Спрашивает меня, как будто сам не знает, что ни в каком Париже я сроду не был.
— Не бывал, — ответил я ему угрюмо. — И ты не будешь. И зовут тебя Гаврила, а никакой не Гавр!
— А это ты девице своей скажи, — с плохо прикрытой хитрецой молвил Гаврила. — Ты у нее тоже вмиг из Алешки превратишься в какого-нибудь… Алекса! Терзает меня один вопрос, барин, вот только не знаю, осмелишься ты мне на него ответить или нет.
И сам молчит, ждет, когда я первый что-нибудь скажу.
— Ну давай уже, спрашивай! Не тяни, Гаврила, кота за яйца!
— Где ж ты, барин, отыскал эту девку? И для чего в дом к нам привел? С каким умыслом?
Вообще-то, мне от Гаврилы скрывать нечего. Я точно знаю, что если понадобится, он за меня и жизнь, и душу отдаст. Но не могу же я рассказать ему, как в здании бывшего лазарета она, совершенно голая, пыталась напасть на меня с палкой в руках!
— Без всякого злого умысла, Гаврила. Просто ей нужна была помощь. И я не мог отказать, понимаешь?
Гаврила выбил трубку о каблук сапога и тяжело вздохнул.
— Понимаю. Как не понять-то? На твоем месте я бы тоже не смог отказать… такой-то девице!
Пока мы ждали Катерину в экипаже, она пару раз выбегала к нам, чтобы испросить у меня дозволения купить еще вещей.
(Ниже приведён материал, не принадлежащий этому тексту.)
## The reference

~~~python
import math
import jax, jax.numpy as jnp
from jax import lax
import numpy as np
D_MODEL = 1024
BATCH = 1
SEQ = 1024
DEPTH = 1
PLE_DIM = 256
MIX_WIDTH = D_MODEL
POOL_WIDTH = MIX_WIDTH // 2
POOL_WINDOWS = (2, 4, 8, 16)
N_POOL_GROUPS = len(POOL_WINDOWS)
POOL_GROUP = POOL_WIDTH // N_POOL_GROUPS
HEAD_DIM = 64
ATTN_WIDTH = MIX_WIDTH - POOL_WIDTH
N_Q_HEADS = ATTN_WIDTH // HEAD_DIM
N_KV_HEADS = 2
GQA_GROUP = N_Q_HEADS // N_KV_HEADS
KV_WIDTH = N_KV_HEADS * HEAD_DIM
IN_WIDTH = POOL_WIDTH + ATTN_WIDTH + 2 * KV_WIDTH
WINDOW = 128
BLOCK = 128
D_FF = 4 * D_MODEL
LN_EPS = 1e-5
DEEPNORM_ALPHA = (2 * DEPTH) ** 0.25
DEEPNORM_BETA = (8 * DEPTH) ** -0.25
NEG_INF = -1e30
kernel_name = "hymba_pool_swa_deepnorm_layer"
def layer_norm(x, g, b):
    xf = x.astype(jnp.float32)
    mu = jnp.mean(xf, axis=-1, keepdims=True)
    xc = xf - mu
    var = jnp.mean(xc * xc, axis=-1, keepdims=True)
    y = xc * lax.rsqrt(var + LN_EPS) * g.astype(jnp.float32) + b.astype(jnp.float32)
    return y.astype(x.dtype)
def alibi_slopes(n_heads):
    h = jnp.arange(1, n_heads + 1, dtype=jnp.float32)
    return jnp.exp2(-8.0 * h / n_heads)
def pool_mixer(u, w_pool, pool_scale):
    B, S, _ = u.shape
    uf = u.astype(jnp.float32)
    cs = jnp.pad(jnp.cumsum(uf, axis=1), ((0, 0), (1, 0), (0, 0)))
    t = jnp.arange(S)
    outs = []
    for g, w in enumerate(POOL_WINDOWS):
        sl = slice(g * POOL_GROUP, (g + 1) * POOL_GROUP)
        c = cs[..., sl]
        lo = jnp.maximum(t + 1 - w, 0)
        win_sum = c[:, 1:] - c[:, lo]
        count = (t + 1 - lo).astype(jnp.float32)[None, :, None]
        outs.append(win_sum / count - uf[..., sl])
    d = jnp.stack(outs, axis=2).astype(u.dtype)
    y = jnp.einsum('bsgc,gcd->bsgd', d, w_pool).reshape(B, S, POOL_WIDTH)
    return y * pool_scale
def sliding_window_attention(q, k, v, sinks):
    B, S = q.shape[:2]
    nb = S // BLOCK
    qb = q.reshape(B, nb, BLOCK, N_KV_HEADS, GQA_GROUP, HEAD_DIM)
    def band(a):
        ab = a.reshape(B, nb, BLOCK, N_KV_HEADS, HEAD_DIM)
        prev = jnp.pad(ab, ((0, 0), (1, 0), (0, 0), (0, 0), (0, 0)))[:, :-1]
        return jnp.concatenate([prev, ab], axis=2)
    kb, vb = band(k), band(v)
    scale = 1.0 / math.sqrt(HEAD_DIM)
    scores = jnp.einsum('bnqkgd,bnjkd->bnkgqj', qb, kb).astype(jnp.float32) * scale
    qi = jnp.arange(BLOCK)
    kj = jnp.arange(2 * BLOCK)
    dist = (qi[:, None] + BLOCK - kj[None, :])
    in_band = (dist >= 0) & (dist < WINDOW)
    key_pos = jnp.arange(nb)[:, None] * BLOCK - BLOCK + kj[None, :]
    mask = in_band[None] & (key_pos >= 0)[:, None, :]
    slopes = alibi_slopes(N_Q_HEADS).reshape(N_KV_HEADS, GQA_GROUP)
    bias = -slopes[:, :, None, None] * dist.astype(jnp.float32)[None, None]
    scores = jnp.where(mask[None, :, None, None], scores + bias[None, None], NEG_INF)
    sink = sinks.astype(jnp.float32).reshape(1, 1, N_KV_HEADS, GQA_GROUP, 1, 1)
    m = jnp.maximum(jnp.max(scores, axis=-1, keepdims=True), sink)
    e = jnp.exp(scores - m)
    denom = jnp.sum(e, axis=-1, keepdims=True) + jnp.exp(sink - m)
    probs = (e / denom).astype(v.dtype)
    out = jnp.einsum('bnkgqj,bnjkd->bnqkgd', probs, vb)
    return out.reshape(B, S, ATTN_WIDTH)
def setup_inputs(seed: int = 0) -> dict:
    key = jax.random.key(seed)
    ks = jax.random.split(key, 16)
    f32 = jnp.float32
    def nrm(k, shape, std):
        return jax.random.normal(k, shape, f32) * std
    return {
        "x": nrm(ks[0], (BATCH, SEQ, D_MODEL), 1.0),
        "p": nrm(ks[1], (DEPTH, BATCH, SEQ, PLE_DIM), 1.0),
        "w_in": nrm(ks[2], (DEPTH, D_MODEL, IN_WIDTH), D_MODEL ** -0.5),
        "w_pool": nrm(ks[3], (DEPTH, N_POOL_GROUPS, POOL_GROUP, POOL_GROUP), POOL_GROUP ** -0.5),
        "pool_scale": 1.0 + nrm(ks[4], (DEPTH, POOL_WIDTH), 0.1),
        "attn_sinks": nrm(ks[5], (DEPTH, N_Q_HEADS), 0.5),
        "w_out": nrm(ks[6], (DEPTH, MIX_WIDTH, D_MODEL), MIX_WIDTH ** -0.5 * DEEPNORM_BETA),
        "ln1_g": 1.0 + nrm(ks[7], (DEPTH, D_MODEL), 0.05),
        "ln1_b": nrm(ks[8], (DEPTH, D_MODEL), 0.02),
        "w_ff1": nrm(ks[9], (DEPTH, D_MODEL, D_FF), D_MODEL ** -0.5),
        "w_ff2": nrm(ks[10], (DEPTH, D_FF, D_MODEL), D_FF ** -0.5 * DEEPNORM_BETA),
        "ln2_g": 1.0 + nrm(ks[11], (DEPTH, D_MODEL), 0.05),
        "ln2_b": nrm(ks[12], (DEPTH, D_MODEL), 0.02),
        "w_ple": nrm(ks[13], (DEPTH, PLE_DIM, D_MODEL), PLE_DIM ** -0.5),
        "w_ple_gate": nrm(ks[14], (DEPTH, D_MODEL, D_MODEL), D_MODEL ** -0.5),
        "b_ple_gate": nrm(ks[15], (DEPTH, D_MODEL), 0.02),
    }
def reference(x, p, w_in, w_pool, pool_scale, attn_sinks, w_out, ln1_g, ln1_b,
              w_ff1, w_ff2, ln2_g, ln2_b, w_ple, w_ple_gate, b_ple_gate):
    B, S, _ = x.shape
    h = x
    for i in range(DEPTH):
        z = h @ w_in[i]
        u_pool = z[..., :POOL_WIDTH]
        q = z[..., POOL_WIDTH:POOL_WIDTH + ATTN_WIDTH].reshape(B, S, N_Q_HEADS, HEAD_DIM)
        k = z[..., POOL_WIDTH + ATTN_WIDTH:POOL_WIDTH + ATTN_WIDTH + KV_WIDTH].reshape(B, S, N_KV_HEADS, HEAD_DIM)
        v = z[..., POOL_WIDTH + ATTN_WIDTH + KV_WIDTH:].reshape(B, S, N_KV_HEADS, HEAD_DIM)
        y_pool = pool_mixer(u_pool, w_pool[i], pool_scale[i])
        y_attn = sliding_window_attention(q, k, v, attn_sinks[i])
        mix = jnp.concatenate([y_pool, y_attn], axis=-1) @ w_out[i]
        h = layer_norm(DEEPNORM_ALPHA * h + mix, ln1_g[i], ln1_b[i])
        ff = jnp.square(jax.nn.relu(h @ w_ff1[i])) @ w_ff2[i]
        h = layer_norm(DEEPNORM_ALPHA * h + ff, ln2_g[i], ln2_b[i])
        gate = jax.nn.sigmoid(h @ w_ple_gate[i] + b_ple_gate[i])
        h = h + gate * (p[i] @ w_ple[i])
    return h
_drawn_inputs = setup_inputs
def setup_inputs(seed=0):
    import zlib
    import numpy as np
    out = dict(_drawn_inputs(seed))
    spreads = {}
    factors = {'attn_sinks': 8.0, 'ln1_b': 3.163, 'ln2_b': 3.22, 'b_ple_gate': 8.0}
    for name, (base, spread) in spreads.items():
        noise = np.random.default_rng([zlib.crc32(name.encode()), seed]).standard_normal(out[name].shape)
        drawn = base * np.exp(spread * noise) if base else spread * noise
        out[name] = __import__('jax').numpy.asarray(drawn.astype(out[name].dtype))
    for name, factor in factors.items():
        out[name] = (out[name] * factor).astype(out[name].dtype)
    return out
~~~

То шляпку, которую на днях привезли якобы из самой Франции, то еще какие-то женские предметы, назвать которые вслух она так и не осмелилась, а только потрясла у меня перед носом растопыренной пятерней:
— Мне это совершенно необходимо, Алёшка! Девушке без этого никак! Не жопся, барин, денег-то навалом у тебя, поди!
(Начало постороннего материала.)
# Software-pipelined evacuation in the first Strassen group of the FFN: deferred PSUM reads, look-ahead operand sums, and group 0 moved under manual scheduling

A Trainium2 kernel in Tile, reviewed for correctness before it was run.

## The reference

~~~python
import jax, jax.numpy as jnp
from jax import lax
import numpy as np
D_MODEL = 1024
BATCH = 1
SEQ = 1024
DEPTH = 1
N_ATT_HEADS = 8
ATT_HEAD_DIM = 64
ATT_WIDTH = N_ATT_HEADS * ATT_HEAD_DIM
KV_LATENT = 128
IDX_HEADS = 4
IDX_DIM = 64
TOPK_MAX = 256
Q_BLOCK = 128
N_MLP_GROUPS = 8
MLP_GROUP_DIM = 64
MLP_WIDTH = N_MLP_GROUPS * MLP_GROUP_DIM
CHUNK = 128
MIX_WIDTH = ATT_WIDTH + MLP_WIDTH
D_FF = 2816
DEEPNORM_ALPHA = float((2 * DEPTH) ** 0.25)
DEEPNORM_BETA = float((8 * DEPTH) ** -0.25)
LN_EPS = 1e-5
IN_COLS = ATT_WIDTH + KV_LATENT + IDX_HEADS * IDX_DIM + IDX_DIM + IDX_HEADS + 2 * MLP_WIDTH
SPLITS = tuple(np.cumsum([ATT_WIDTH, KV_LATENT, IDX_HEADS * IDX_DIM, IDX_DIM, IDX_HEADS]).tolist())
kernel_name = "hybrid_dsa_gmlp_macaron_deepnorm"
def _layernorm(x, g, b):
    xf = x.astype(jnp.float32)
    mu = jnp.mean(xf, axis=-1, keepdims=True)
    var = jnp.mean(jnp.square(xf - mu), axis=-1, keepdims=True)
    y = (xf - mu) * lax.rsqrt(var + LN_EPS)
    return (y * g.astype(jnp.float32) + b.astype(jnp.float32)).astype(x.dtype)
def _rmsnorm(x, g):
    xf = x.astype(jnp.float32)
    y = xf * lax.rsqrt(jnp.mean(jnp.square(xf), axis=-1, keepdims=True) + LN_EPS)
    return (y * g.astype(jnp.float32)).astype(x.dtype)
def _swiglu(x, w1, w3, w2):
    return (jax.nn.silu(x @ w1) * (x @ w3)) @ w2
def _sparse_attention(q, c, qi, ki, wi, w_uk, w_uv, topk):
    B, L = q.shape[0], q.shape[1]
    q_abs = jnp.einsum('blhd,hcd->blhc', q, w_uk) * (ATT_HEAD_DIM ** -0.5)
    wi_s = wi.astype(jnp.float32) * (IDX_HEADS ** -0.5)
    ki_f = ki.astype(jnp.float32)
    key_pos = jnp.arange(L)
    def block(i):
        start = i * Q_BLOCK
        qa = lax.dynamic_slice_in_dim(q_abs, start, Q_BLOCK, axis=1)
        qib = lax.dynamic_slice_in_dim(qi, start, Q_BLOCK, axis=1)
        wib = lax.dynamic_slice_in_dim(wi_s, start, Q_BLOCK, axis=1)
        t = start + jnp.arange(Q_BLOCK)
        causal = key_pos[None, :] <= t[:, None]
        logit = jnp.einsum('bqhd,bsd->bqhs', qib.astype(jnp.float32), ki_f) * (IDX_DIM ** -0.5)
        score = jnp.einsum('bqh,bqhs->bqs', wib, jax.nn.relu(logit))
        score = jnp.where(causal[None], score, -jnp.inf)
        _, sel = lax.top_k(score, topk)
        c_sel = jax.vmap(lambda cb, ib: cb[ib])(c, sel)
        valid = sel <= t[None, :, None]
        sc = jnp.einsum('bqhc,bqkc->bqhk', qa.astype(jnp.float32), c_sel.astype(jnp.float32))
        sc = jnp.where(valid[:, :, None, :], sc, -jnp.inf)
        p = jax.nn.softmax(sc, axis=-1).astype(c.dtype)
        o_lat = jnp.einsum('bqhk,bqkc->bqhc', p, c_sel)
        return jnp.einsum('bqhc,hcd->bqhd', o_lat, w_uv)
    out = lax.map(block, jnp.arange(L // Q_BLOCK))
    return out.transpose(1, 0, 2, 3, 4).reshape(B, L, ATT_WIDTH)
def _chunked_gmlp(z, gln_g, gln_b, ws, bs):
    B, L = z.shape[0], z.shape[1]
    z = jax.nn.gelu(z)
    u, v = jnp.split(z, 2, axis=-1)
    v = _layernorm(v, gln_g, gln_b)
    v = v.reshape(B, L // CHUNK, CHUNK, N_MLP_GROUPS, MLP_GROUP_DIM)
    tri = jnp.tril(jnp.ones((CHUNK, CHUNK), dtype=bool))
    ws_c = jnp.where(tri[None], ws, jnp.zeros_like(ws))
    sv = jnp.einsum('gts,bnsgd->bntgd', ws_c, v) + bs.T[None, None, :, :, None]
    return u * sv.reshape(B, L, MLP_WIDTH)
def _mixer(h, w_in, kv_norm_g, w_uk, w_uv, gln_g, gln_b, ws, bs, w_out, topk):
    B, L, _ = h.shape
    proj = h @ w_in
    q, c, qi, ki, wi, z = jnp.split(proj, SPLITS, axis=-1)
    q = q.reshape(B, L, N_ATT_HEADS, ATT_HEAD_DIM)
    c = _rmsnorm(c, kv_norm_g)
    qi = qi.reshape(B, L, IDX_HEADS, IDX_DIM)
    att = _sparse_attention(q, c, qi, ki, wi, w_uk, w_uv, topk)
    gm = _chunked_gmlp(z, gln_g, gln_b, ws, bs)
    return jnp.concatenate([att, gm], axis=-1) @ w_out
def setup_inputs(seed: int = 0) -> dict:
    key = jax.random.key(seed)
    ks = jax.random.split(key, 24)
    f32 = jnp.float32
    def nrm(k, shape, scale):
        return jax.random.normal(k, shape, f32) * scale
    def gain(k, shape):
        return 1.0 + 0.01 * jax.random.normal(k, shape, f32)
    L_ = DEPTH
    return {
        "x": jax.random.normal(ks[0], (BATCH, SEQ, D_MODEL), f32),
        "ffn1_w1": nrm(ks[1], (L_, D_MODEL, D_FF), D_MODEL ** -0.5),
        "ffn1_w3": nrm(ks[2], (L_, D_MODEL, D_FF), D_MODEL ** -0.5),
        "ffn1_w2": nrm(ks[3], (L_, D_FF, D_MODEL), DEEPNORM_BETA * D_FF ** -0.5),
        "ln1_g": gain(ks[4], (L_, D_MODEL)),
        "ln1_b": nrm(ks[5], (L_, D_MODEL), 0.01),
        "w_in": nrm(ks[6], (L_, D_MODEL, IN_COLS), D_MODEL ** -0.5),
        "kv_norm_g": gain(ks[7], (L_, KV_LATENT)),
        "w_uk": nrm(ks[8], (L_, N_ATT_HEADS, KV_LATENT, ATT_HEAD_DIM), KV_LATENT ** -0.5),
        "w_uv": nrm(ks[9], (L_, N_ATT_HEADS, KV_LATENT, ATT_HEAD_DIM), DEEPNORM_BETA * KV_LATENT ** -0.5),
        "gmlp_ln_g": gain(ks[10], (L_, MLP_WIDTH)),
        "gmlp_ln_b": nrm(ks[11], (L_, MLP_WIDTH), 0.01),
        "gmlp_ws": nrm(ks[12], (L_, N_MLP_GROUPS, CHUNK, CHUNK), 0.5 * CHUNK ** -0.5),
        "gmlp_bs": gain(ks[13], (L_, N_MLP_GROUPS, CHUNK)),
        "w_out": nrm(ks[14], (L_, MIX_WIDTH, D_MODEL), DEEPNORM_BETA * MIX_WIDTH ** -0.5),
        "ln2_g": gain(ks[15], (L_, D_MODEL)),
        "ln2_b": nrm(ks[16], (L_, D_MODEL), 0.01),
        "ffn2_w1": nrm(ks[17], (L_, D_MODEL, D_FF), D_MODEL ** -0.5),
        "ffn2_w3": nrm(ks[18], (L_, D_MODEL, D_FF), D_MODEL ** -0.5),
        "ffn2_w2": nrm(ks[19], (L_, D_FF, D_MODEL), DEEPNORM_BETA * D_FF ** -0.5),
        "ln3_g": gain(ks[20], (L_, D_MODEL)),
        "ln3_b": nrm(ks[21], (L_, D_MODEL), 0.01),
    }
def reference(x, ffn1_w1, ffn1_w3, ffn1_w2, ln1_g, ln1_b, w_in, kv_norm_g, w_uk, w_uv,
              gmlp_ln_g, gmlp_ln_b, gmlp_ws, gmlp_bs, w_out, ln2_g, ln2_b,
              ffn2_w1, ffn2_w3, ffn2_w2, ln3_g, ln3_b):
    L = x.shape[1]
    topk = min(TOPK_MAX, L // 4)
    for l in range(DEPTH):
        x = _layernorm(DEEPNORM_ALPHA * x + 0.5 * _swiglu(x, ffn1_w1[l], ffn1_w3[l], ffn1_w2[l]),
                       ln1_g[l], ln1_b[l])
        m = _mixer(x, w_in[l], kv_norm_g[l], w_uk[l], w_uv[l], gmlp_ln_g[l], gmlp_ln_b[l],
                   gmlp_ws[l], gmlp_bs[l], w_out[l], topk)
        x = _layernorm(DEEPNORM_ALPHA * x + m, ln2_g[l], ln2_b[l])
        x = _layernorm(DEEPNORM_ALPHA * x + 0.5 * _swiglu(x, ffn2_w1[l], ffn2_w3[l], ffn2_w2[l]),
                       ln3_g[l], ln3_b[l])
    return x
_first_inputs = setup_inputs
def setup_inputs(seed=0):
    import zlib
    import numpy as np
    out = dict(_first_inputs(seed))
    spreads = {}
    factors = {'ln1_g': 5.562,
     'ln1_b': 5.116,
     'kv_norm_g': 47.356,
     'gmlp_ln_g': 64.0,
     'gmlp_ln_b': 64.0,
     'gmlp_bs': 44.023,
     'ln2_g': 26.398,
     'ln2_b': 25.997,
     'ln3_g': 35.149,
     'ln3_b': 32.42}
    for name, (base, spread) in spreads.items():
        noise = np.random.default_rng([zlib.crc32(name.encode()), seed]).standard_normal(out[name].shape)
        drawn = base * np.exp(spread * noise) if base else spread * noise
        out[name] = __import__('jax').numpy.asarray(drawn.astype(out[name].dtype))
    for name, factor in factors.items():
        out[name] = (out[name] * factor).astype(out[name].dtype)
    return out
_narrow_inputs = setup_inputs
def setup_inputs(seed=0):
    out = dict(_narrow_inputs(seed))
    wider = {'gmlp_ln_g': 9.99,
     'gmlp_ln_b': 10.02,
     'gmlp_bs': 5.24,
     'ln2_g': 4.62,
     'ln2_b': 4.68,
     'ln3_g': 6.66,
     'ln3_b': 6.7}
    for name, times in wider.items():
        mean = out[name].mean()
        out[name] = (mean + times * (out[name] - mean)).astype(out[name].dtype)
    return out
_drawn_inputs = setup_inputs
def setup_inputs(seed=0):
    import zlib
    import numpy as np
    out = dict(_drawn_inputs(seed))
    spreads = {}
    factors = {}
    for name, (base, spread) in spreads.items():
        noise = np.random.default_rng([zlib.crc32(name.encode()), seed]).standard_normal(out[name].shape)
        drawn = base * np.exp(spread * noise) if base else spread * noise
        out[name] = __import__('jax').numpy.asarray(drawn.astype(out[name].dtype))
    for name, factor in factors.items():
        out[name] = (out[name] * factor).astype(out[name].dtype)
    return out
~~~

За словом в карман она не лезла. Все нужные слова у нее всегда наготове были, но никто не мог знать заранее, какое именно она употребит. Так что домой мы вернулись с покупками, которые изначально делать и не планировалось. И даже ваза под цветы среди них оказалась. И где только она умудрилась ее взять? Убей бог не помню. И была эта ваза немедленно поставлена на камин в гостиной. А Гаврила, которого Катерина теперь действительно называла не иначе как Гавр, вызвался принести для нее цветов.
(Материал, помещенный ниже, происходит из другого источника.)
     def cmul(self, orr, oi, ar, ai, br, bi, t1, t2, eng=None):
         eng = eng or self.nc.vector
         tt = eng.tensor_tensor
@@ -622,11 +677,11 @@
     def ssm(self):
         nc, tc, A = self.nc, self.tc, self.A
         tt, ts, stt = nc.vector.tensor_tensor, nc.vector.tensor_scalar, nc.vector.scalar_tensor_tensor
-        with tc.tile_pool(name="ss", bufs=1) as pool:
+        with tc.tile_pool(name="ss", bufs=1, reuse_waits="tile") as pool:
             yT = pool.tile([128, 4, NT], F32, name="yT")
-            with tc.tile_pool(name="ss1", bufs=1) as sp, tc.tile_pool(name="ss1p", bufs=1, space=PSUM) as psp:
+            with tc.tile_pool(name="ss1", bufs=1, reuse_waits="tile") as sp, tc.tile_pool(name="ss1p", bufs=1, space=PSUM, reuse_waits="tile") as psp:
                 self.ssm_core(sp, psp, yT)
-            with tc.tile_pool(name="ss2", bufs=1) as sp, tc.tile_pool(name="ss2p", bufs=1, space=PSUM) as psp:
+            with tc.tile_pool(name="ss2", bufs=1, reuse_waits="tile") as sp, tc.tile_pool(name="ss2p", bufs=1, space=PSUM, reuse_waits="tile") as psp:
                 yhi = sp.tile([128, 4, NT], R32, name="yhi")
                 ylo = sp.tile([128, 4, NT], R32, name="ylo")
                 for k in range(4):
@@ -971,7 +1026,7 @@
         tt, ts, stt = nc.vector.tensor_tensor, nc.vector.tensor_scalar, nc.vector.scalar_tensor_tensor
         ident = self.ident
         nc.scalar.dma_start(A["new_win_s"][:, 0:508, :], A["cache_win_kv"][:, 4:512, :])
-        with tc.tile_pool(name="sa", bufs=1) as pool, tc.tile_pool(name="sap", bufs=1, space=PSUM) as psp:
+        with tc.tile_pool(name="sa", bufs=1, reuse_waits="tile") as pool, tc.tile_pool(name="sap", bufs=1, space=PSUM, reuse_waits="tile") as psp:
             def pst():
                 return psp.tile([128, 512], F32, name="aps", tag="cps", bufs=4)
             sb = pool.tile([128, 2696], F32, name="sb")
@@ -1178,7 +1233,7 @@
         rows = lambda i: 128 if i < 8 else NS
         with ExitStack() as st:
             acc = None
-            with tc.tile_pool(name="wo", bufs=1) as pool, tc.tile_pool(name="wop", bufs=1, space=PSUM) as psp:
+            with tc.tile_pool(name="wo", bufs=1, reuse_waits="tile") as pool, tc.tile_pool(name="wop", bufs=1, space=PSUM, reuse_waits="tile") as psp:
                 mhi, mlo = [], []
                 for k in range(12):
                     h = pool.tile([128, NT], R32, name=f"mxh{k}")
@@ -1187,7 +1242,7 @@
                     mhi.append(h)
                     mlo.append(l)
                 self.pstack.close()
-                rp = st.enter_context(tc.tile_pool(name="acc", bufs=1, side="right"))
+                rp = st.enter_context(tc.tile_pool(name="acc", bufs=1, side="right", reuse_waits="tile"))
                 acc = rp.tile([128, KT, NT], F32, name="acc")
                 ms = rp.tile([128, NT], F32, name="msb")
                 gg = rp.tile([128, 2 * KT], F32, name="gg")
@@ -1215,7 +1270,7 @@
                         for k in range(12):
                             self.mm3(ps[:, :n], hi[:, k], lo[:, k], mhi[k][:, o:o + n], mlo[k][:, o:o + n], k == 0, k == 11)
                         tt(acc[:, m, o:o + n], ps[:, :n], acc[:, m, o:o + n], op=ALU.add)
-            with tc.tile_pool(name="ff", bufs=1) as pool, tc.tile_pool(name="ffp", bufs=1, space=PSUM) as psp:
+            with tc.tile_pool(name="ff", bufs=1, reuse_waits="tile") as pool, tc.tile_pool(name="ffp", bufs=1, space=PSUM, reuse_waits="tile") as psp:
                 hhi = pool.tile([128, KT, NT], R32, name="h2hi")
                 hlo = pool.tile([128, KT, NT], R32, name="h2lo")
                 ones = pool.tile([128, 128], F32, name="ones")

Сама Катерина немедленно направилась в свою комнату примерять перешитые наряды, а я прилег немного отдохнуть, да обмыслить все события, что произошли со мной за последние сутки.
Итак, гонец в Сагар, порванный волками в лесах под Новгородом… Жалко парня, но жизнью своей он расплатился за то, чтобы магам стал известен замысел светлейшего князя Черкасского о приведение в действие Немого Заклинания. Для чего ему это нужно, я не знаю, но свое дело я сделал — оповестил магистров магии о готовящемся событии. Теперь пусть они думают, как поступить далее. У них головы большие, не то что у нас, простых камер-юнкеров.
Теперь следующее. Катерина Романова, обнаруженная мной в заброшенном лазарете в состоянии умственного расстройства. Ну, или помешательства — тут уж кому как угодно. Девушка славная, весьма недурна собой и очень ухоженная, что говорит о том, что она не простых кровей.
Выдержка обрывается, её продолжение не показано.